Updated by oliverguenther (Oliver Günther) about 6 years ago

jrafanie (Joe Rafaniello) wrote:

it's a fairly common for developers to use Rails.root.join("lib") or something similar in their autoload_paths or eager_load_paths, both of which end up in the $LOAD_PATH and lead to a leak on each call to require.
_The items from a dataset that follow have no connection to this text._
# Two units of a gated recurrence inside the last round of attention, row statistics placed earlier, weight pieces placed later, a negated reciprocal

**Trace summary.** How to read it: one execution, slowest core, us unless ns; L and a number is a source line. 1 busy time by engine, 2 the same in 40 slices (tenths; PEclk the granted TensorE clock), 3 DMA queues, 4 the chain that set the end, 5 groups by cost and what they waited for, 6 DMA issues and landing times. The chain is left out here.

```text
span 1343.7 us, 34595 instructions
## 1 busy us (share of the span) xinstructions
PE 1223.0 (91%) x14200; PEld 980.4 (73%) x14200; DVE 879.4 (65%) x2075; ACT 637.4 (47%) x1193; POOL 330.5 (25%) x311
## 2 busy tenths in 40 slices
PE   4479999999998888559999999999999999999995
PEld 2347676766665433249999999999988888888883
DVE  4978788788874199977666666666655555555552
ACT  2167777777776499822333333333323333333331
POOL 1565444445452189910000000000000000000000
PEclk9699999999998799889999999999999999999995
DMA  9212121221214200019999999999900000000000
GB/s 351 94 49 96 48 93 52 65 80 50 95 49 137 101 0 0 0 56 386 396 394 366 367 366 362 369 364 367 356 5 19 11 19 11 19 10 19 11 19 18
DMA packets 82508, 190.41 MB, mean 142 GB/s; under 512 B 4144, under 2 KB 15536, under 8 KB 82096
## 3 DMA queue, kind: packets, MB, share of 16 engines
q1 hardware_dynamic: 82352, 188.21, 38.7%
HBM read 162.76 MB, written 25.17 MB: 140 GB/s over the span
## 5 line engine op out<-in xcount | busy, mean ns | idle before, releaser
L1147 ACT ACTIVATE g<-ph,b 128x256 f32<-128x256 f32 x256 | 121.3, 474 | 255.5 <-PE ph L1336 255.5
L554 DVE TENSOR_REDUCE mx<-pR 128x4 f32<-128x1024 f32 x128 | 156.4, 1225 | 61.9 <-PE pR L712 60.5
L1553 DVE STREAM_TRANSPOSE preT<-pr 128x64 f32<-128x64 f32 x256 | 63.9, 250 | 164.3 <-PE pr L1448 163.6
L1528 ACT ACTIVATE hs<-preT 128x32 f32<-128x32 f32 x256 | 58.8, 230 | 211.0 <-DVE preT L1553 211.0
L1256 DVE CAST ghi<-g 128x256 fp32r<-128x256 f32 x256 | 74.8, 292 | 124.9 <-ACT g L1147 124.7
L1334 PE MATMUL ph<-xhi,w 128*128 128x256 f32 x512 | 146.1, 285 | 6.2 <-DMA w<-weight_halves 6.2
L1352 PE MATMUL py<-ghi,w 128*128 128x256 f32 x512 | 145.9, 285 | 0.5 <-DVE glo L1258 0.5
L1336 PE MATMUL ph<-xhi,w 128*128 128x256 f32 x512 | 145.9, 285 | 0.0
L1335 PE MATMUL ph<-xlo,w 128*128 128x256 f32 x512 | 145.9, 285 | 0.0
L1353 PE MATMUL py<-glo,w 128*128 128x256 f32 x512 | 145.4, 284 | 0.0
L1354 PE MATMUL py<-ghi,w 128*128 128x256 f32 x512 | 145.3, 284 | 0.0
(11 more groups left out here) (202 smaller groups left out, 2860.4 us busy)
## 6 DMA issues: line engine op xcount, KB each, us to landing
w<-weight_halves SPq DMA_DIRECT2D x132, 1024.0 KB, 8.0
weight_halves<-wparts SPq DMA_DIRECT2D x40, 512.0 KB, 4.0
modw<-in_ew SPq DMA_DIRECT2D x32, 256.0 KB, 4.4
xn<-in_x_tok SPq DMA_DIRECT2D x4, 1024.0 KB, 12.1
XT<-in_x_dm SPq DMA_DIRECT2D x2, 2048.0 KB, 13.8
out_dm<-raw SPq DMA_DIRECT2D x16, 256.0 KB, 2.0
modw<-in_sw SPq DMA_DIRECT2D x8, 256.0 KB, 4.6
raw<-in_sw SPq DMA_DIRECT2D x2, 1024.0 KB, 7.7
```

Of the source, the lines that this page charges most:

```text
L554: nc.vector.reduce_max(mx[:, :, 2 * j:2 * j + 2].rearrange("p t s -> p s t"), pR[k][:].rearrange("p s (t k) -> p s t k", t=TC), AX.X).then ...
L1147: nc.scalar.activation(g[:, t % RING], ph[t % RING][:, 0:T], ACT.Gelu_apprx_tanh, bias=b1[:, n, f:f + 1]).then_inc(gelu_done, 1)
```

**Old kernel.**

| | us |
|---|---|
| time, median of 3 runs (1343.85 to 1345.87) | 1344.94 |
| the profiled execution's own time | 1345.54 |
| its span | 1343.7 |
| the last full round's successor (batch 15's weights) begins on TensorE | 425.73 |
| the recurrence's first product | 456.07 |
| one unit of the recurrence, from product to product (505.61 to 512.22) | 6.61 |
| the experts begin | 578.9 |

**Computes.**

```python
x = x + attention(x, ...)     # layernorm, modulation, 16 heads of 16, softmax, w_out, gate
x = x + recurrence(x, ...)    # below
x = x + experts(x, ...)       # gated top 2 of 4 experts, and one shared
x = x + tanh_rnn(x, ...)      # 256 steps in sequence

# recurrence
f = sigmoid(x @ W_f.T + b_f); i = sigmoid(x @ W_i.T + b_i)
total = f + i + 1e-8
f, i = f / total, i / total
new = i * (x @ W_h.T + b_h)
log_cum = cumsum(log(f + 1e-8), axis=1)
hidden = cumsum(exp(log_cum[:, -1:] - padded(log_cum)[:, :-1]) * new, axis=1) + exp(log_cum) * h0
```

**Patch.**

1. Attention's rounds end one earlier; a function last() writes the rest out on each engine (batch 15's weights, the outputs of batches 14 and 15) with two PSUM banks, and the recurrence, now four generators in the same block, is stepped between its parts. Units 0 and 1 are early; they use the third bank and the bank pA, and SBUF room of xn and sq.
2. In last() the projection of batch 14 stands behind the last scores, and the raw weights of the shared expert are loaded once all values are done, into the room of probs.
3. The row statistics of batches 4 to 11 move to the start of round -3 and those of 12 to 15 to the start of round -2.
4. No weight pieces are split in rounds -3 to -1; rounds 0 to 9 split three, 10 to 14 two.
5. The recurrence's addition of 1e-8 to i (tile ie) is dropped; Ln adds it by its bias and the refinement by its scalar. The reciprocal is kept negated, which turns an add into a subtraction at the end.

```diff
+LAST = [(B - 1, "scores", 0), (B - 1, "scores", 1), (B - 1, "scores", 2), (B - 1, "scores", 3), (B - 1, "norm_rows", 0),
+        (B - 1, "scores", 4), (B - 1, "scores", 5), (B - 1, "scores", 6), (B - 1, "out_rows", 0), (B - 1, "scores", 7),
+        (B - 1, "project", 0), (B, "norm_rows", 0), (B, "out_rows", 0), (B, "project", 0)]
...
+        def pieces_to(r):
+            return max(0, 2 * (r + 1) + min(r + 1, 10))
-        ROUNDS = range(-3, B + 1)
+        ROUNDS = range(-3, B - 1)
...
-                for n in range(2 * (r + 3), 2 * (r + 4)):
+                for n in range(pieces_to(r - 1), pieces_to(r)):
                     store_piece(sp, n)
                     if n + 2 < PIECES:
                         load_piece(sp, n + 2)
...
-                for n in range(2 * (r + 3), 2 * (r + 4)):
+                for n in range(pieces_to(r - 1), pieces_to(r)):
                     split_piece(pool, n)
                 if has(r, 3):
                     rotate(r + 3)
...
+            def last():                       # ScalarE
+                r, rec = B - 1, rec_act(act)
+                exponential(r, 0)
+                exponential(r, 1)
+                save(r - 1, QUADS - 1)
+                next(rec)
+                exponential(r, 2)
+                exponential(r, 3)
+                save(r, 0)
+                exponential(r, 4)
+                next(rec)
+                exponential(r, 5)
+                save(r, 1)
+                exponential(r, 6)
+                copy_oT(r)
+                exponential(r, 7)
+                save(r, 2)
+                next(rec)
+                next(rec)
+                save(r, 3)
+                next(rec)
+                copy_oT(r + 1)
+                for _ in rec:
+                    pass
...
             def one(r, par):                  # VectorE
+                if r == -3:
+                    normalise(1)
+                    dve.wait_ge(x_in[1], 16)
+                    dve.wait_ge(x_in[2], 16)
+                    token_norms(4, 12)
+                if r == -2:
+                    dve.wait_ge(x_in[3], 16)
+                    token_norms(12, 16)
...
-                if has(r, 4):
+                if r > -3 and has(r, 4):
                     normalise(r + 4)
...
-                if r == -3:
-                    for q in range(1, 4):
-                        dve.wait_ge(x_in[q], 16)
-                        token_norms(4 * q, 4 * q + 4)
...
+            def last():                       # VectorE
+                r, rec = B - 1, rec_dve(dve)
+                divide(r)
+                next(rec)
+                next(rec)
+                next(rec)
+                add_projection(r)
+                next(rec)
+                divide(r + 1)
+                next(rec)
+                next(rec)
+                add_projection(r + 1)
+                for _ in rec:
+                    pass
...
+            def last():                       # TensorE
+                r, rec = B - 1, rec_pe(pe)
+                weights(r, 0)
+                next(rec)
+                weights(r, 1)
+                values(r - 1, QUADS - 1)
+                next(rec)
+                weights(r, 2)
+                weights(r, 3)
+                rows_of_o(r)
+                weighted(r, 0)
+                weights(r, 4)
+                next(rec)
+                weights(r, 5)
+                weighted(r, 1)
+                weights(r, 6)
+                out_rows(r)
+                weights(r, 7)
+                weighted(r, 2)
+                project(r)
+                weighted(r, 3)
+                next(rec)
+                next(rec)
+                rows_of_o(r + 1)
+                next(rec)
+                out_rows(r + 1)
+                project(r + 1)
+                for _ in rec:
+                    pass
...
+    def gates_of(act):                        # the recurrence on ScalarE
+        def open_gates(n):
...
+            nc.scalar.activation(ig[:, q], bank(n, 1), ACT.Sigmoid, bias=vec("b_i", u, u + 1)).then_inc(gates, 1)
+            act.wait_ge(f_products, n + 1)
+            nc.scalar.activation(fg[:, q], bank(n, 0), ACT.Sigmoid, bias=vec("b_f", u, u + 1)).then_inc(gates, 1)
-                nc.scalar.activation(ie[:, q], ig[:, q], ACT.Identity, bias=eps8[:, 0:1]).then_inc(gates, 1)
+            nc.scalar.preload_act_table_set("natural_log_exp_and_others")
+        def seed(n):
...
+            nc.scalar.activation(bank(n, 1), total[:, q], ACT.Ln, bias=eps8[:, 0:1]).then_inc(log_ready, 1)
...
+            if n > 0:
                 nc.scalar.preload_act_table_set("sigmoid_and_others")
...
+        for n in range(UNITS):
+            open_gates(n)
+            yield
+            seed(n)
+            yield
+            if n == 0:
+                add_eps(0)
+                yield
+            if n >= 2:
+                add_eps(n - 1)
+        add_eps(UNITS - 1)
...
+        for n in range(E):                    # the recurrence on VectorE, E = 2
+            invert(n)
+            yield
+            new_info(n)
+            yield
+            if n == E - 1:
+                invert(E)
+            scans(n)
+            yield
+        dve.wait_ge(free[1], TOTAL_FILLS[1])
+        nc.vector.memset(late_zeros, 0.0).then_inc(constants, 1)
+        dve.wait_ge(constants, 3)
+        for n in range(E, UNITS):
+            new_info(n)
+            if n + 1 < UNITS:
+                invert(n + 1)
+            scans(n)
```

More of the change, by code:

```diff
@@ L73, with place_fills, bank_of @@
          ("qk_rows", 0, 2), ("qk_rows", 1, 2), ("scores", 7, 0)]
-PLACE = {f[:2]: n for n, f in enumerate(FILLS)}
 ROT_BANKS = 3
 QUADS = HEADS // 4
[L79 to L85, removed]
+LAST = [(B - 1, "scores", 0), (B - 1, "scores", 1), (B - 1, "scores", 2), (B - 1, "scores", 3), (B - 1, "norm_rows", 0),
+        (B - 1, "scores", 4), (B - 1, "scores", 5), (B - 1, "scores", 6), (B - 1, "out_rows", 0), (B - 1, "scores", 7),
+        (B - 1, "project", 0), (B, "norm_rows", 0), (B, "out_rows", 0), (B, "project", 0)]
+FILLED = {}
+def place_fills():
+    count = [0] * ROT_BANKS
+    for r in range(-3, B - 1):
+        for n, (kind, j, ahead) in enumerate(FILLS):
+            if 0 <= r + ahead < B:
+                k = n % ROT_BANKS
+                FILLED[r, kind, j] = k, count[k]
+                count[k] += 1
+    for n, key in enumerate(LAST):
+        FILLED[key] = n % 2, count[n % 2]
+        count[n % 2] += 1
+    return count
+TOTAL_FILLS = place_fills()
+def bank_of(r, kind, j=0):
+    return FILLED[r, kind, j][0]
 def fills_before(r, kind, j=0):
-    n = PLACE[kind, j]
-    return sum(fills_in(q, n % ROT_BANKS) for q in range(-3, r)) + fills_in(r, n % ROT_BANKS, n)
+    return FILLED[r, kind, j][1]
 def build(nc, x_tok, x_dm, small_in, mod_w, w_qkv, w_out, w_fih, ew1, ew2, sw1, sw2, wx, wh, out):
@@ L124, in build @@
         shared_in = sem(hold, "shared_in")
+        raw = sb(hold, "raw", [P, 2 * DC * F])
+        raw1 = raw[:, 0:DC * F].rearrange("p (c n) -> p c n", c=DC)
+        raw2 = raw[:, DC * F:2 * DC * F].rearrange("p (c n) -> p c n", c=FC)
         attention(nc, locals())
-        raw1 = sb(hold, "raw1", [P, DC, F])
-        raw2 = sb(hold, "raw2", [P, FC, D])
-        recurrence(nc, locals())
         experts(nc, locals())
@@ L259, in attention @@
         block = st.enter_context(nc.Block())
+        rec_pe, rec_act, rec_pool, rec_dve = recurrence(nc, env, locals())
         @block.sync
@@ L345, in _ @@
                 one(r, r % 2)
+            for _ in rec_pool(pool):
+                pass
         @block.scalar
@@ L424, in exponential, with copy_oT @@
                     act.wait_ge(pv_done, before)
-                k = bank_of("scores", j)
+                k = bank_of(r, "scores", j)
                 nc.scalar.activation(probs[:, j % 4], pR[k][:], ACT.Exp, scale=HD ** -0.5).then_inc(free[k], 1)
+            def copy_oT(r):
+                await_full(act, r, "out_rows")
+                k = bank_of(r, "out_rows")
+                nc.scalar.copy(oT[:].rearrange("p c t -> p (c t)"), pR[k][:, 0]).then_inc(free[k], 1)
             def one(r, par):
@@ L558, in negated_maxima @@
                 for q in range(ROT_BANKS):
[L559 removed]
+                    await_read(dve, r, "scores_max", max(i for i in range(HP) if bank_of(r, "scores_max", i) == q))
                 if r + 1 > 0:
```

As linked by Joe above, exactly this happened to us at OpenProject and had a noticeable impact. I assume this will affect all larger Rails applications. As such, we endorse addressing of this bug.

Best,
Oliver

Updated by wanabe (_ wanabe) about 6 years ago

According to git bisect, this leak had been introduced at r51360 [Bug #11386] and this was fixed at r59984 [Feature #10222] on trunk.

Actions #6

Updated by nobu (Nobuyoshi Nakada) about 6 years ago

  • Related to Bug #10222: require_relative and require should be compatible with each other when symlinks are used added
Actions #7

Updated by nobu (Nobuyoshi Nakada) about 6 years ago

  • Status changed from Open to Closed

Updated by jrafanie (Joe Rafaniello) about 6 years ago

I opened a backport bug so we can have this memory leak fixed in ruby 2.3 and 2.4:
https://bugs.ruby-lang.org/issues/14424

Updated by nagachika (Tomoyuki Chikanaga) about 6 years ago

  • Backport changed from 2.3: UNKNOWN, 2.4: UNKNOWN, 2.5: UNKNOWN to 2.3: REQUIRED, 2.4: DONE, 2.5: DONTNEED

ruby_2_4 r62440 merged revision(s) 59983,59984.